Pourtant, si vous rapprochez le microscope de quelque chose d’assez long, il commencera à bouger. La science moderne étudie des niveaux de matière encore plus abstraits, comme ce fut le cas pour la physique quantique et ses découvertes renversantes en termes de conscience et de perception. En parallèle, les linguistes culturels s’intéressent aux aspects abstraits du langage, à ses relations réciproques avec la conscience, la perception et l’identité. Ils observent notamment comment les membres d’un groupe quelconque partagent toujours des similitudes culturelles et linguistiques constituées d’une terminologie et d’expressions pouvant être difficiles à comprendre pour des personnes étrangères à ce groupe. Bien que les groupes situés à sa périphérie lui ressemblent suffisamment pour établir des liens de communication, d’autres groupes présenteront des différences proportionnelles à la distance les séparant de l’autre groupe ainsi qu’à la densité du discours.

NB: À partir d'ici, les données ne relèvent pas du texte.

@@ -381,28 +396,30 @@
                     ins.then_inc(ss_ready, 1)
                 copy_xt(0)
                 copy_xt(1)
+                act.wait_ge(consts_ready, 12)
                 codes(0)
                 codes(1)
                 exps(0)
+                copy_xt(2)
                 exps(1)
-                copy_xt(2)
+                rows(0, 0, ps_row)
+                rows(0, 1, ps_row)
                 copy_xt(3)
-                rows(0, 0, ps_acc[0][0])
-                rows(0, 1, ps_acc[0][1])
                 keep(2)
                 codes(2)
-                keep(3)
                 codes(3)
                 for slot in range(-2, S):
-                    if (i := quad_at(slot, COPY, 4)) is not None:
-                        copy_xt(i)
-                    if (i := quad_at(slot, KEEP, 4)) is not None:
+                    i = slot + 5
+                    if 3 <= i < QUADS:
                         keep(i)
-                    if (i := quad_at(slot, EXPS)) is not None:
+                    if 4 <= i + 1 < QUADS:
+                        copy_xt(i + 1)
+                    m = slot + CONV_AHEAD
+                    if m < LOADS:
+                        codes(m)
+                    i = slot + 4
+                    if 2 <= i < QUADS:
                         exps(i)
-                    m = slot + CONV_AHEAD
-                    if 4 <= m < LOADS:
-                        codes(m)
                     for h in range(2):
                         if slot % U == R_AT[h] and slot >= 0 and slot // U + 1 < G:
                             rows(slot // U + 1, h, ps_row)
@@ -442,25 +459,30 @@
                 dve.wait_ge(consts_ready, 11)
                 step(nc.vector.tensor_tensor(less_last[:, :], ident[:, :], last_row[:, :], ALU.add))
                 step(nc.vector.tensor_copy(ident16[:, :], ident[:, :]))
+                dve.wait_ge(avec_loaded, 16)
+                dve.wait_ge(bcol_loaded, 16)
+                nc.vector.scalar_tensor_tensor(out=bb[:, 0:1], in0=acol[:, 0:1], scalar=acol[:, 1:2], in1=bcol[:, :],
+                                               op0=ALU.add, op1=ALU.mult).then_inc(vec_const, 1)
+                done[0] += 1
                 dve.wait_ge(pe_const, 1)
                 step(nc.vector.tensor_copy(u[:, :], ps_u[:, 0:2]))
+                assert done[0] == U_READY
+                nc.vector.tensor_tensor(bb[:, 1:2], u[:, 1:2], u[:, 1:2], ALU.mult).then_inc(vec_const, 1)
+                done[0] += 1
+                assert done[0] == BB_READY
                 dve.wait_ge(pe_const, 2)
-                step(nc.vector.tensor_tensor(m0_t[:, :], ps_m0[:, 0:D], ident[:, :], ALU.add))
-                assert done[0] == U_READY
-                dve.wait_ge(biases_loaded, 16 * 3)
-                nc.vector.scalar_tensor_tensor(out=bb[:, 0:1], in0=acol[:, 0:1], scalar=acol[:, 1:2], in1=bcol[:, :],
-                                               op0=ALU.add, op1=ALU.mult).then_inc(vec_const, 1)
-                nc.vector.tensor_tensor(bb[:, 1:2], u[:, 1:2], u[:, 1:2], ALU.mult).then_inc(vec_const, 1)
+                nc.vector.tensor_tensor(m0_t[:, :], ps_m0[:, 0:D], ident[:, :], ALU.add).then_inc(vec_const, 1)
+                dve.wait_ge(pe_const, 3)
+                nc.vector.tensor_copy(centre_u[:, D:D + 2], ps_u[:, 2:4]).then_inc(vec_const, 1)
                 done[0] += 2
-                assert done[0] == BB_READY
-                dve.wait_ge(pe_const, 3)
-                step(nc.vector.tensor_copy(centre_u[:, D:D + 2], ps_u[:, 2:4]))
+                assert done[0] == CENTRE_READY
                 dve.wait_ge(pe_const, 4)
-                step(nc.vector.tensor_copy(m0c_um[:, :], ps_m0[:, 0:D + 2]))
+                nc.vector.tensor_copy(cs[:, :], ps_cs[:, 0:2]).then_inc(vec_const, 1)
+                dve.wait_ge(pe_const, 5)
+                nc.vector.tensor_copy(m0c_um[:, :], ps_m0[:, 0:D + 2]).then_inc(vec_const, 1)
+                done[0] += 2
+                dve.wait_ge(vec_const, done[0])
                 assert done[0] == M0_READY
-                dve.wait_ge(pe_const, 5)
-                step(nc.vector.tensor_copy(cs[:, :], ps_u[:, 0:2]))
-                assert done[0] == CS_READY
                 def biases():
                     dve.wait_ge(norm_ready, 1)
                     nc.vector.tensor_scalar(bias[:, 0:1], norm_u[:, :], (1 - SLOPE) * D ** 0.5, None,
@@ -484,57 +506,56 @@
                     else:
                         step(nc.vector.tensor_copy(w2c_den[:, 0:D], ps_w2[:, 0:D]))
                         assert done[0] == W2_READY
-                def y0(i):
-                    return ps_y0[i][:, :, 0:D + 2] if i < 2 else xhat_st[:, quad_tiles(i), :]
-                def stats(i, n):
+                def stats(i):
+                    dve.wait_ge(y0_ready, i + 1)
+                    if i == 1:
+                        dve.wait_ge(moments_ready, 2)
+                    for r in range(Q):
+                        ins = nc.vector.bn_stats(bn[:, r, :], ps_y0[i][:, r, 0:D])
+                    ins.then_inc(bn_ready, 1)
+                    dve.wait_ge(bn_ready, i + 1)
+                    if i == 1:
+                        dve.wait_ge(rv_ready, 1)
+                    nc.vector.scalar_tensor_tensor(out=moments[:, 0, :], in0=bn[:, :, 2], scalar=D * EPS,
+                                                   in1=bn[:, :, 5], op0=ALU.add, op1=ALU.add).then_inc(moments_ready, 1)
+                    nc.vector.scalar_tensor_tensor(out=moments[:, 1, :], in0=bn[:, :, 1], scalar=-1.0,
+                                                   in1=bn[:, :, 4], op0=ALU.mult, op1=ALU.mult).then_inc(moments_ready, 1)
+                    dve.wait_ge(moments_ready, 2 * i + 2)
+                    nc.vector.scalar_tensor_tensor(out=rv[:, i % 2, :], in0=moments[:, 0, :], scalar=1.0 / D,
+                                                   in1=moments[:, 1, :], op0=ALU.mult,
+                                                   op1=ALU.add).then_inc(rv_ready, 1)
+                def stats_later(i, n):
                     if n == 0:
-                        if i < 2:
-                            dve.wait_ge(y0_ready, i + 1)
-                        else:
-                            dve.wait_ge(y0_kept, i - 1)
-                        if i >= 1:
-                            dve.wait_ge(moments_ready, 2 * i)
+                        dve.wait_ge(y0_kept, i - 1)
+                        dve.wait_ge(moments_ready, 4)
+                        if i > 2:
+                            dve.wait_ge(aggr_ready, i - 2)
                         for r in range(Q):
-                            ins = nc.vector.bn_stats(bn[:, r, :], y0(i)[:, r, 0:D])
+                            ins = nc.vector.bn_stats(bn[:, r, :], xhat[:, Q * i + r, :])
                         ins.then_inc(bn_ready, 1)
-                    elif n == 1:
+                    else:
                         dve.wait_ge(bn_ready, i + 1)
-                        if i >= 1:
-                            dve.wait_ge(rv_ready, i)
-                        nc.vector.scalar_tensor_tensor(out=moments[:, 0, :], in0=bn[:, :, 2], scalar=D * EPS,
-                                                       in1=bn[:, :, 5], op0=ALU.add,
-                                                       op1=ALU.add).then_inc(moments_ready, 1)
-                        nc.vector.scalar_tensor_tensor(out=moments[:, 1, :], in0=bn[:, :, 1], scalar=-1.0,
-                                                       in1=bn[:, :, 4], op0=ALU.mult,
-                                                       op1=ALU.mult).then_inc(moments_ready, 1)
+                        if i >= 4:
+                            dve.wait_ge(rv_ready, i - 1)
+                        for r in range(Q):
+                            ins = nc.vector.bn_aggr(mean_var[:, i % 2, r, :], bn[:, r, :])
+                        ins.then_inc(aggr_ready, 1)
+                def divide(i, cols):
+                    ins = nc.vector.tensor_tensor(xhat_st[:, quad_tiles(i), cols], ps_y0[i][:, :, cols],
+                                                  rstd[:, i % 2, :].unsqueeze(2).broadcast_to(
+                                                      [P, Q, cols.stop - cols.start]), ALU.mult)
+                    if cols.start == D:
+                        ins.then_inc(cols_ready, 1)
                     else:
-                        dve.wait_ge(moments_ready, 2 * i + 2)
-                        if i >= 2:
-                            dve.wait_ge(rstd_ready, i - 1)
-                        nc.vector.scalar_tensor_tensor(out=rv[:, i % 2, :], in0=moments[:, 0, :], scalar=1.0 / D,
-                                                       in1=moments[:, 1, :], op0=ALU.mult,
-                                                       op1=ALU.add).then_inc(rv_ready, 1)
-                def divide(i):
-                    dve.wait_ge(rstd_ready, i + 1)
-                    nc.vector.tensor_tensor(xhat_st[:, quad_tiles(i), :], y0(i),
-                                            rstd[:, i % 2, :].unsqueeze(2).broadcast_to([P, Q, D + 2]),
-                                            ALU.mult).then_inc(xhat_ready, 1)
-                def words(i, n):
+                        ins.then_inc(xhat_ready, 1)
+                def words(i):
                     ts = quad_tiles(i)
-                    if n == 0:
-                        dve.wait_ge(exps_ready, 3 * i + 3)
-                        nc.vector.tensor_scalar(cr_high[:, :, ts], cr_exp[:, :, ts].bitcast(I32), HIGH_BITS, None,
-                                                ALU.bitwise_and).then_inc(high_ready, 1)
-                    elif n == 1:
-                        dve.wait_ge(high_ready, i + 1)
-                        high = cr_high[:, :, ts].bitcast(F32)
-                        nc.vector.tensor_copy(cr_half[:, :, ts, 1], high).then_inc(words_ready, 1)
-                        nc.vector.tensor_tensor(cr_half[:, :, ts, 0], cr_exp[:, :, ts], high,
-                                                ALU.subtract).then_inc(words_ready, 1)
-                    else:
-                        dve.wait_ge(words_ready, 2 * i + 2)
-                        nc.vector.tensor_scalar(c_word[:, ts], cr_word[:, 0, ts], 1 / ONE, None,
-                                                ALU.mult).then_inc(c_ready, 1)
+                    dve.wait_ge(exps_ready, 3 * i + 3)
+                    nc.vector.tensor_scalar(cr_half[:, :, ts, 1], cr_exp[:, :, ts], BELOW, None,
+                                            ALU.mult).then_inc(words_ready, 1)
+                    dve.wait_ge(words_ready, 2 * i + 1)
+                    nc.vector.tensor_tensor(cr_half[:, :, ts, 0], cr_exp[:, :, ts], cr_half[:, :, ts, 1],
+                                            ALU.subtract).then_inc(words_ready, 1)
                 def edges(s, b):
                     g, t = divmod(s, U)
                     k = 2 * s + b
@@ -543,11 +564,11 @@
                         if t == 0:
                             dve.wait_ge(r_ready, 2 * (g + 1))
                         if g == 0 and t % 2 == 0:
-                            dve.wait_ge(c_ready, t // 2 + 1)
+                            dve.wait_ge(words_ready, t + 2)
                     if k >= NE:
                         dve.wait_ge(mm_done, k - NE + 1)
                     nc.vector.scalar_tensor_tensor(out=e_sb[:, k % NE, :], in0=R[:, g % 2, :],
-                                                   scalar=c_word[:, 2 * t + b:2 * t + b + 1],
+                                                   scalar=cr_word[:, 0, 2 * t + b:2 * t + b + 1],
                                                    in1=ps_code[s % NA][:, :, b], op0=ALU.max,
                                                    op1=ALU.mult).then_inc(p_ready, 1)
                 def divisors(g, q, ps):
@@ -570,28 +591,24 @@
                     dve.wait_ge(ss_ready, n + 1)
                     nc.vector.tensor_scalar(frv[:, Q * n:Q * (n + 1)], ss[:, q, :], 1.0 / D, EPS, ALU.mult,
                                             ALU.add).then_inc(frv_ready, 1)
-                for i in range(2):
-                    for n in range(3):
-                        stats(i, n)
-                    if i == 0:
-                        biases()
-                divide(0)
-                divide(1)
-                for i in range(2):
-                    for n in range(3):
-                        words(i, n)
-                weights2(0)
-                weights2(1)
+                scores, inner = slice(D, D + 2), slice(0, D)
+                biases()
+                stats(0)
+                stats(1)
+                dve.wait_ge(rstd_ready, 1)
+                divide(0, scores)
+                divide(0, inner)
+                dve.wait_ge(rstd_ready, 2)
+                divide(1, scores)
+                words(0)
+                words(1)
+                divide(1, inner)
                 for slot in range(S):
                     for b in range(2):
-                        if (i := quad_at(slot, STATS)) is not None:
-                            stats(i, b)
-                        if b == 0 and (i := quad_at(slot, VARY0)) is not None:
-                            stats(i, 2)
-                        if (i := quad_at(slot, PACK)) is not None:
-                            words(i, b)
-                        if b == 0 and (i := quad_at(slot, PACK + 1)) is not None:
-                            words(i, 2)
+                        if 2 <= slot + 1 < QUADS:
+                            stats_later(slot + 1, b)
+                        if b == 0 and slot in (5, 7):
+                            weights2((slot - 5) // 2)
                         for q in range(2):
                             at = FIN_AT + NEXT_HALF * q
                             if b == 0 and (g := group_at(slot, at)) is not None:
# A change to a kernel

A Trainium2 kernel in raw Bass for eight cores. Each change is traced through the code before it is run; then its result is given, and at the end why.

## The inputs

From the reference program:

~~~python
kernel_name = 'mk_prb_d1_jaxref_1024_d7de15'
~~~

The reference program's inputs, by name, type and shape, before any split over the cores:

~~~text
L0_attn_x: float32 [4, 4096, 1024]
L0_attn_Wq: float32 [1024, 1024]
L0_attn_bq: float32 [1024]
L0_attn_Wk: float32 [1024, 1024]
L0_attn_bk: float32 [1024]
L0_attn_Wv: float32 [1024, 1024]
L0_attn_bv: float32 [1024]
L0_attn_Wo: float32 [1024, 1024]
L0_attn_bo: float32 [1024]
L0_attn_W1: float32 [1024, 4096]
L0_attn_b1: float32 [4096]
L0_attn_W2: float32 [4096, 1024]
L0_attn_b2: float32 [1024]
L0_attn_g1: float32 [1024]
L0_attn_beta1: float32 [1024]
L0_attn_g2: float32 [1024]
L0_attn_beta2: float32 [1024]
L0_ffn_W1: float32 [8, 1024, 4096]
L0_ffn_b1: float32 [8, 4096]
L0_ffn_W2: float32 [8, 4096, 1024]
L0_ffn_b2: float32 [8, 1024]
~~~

Bien plus que l’histoire, c’est la géographie qui définit notre apparence, notre manière de penser, la langue que nous parlons.
D’un autre côté, la fluidité du processus d’identification est connue de tous les acteurs et artistes en général, qui parviennent aisément à imiter des accents et des états d’âme, à se mettre dans la peau de personnages ne présentant parfois aucune caractéristique commune avec la personne qu’ils incarnent au quotidien. Un acteur risque par exemple de se perdre dans son jeu et de se confondre complètement avec son personnage, en oubliant sa véritable identité. On peut dire qu’il s’agit plus ou moins du mode d’existence de monsieur tout-le-monde : nous répétons constamment des actes que nous avons acquis et avec lesquels nous nous identifions parfaitement, au point d’oublier notre première identité. C’est comme répéter quelque chose pendant une longue période, cela devient un rituel, une tradition avant de se cristalliser et de devenir notre nouvelle culture. C’est ce sentiment profond de séparation qui fait naître le désir de devenir un autre. C’est à ce moment précis que nous prenons conscience que langage et identité sont synonymes de signification, de perception.

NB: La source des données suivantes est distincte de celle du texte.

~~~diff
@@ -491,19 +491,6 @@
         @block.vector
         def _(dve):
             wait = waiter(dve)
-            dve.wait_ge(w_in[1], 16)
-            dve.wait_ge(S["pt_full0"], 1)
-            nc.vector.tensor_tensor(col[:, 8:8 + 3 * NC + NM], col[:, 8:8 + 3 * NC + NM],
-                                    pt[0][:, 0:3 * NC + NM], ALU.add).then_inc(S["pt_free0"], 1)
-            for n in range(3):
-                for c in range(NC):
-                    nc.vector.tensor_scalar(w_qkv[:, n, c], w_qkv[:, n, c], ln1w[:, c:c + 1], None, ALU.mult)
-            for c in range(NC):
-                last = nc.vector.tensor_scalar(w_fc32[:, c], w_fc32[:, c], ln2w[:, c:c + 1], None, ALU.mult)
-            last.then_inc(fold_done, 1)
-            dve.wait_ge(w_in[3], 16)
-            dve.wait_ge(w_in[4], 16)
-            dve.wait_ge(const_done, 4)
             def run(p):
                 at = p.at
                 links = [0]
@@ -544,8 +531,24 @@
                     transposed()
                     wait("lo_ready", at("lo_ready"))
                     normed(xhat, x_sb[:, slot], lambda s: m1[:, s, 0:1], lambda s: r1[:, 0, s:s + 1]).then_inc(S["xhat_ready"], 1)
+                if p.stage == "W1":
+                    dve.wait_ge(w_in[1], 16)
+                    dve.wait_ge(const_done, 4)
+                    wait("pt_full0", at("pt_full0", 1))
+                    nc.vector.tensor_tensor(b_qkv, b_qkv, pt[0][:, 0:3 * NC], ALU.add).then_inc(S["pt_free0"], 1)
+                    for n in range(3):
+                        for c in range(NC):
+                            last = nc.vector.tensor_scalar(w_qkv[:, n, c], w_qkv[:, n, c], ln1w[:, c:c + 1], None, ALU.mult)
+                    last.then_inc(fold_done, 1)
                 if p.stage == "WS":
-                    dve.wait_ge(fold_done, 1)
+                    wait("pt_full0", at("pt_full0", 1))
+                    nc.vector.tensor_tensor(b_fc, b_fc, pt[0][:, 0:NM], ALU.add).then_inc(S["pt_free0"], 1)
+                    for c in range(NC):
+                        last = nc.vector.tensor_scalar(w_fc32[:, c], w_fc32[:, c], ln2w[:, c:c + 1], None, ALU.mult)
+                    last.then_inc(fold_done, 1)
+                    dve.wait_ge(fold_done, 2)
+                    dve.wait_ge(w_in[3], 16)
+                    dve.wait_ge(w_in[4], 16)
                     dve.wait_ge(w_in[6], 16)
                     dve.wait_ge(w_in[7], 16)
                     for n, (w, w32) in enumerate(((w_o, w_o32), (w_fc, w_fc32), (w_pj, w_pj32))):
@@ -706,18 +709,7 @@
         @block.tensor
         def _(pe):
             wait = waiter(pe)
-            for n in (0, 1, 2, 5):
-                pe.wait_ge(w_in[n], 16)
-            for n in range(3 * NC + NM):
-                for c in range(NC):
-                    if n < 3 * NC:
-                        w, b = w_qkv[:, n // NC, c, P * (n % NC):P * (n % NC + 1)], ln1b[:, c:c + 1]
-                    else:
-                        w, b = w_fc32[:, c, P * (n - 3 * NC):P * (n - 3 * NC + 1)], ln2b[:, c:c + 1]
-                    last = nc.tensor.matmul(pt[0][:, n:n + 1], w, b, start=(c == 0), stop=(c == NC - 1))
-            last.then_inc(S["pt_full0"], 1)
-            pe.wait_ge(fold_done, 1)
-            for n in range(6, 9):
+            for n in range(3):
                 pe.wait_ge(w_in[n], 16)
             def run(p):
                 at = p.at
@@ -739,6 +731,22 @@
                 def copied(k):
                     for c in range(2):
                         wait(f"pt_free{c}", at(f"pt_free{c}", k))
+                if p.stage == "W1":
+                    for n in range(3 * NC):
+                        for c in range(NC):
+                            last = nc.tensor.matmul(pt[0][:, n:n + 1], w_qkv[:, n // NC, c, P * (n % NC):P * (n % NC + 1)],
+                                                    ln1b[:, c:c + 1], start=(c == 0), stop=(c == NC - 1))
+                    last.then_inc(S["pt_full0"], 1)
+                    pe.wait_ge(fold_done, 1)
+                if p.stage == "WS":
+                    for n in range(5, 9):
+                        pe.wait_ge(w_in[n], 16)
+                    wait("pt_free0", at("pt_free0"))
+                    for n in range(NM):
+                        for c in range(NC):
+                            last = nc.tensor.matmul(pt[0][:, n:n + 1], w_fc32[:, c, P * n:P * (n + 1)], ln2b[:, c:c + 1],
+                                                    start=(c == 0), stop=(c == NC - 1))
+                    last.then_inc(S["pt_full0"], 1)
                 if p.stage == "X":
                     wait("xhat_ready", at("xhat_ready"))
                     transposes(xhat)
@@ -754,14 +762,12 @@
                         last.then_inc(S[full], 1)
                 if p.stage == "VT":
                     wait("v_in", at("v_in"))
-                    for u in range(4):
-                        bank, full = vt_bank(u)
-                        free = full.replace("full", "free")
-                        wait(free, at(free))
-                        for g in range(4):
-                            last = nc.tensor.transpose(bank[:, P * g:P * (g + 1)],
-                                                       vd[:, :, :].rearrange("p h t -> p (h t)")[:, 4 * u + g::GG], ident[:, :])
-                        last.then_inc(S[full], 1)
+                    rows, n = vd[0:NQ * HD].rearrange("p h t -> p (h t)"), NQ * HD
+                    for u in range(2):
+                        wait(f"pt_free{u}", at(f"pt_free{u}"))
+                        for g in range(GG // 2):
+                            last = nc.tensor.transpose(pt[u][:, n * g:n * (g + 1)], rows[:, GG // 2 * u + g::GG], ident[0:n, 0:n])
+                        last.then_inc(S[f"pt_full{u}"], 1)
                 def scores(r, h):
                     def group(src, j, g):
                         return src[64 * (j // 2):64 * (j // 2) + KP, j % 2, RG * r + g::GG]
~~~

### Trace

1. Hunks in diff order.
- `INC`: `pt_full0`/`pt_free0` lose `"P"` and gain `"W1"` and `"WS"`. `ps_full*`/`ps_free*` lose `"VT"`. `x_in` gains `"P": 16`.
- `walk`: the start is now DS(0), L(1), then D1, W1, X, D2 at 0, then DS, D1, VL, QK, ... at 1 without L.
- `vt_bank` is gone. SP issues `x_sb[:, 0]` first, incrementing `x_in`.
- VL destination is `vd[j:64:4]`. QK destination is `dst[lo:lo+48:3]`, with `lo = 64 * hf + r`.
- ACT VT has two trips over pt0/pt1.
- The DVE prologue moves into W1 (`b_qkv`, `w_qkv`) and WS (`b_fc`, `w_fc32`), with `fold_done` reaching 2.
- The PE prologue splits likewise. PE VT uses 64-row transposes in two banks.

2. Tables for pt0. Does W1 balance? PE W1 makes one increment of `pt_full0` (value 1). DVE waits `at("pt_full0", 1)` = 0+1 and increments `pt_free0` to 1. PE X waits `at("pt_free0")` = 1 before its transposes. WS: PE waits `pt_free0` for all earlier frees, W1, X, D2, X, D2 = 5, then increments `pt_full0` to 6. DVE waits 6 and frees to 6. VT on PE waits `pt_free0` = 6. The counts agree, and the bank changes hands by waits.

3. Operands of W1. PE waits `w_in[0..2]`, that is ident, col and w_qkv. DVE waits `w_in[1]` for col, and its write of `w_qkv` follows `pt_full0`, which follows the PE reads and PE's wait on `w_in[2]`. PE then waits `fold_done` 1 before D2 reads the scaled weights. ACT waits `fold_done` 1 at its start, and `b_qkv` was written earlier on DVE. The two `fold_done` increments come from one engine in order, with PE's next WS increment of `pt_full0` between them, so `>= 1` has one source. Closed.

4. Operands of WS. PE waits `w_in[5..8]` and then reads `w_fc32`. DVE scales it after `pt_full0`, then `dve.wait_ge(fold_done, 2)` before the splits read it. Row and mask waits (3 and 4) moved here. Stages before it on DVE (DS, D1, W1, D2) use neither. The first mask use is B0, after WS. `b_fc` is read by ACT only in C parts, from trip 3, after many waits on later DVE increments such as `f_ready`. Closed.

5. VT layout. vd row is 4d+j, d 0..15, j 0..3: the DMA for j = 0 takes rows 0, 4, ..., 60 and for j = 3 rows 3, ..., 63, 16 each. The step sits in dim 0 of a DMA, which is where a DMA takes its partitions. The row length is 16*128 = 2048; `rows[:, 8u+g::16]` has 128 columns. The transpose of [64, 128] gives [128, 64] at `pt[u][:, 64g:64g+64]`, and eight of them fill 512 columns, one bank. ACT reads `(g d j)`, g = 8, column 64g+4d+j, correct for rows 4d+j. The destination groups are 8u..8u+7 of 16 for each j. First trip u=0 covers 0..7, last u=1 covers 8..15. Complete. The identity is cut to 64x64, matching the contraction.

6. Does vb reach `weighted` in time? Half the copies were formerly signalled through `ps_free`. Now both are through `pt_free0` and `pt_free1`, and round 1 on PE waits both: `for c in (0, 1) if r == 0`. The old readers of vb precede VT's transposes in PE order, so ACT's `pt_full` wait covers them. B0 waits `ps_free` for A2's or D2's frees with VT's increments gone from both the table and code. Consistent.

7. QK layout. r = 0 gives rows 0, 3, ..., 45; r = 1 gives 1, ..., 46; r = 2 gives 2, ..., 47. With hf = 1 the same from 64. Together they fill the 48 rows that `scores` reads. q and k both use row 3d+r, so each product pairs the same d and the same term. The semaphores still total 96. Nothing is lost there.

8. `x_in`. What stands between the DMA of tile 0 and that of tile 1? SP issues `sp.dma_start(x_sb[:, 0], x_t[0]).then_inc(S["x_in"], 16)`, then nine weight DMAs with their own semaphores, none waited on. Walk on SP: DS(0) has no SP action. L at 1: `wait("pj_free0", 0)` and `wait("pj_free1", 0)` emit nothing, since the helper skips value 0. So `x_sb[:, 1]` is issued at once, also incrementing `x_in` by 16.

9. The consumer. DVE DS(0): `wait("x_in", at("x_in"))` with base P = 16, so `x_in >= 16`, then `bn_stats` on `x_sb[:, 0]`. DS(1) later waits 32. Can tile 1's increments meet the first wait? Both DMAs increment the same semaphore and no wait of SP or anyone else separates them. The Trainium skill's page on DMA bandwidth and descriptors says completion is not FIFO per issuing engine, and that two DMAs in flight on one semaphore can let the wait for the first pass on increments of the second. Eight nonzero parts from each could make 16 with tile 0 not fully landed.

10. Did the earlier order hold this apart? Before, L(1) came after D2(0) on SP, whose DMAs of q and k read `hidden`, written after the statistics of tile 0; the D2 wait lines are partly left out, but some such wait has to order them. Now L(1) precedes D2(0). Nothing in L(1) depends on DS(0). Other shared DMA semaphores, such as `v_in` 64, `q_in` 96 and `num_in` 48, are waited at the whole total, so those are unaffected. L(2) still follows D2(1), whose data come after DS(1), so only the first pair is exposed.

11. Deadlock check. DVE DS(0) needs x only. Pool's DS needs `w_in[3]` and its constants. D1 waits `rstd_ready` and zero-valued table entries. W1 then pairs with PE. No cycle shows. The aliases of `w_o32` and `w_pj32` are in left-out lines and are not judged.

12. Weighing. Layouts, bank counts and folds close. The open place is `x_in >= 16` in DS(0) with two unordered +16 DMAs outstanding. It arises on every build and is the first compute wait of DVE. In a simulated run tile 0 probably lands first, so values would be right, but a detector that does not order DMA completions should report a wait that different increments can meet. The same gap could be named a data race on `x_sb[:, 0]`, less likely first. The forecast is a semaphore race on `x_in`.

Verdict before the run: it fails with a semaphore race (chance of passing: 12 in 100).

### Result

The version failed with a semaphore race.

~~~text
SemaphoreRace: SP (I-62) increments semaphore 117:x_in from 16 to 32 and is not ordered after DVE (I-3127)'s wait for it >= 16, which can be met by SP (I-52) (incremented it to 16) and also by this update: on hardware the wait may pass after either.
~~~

Après avoir compris ce phénomène, on comprend mieux pourquoi la traduction exige d’abandonner ses traits idiosyncrasiques pour s’imprégner du ton et des qualités du texte d’origine. La syntaxe et la prosodie sont révélatrices de l’identité de l’écrivain, qui transparaît au travers des vagues et trajectoires du fleuve de mots. Après avoir accompli ce premier travail important d’interprétation et d’identification, il faut prendre une décision toute aussi cruciale : comment conserver le sens que l’auteur souhaite donner au texte tout en conférant au texte d’arrivée une fluidité naturelle, authentique ?
C’est en abandonnant temporairement un ensemble de règles pour en embrasser d’autres que le traducteur doit « devenir un autre ».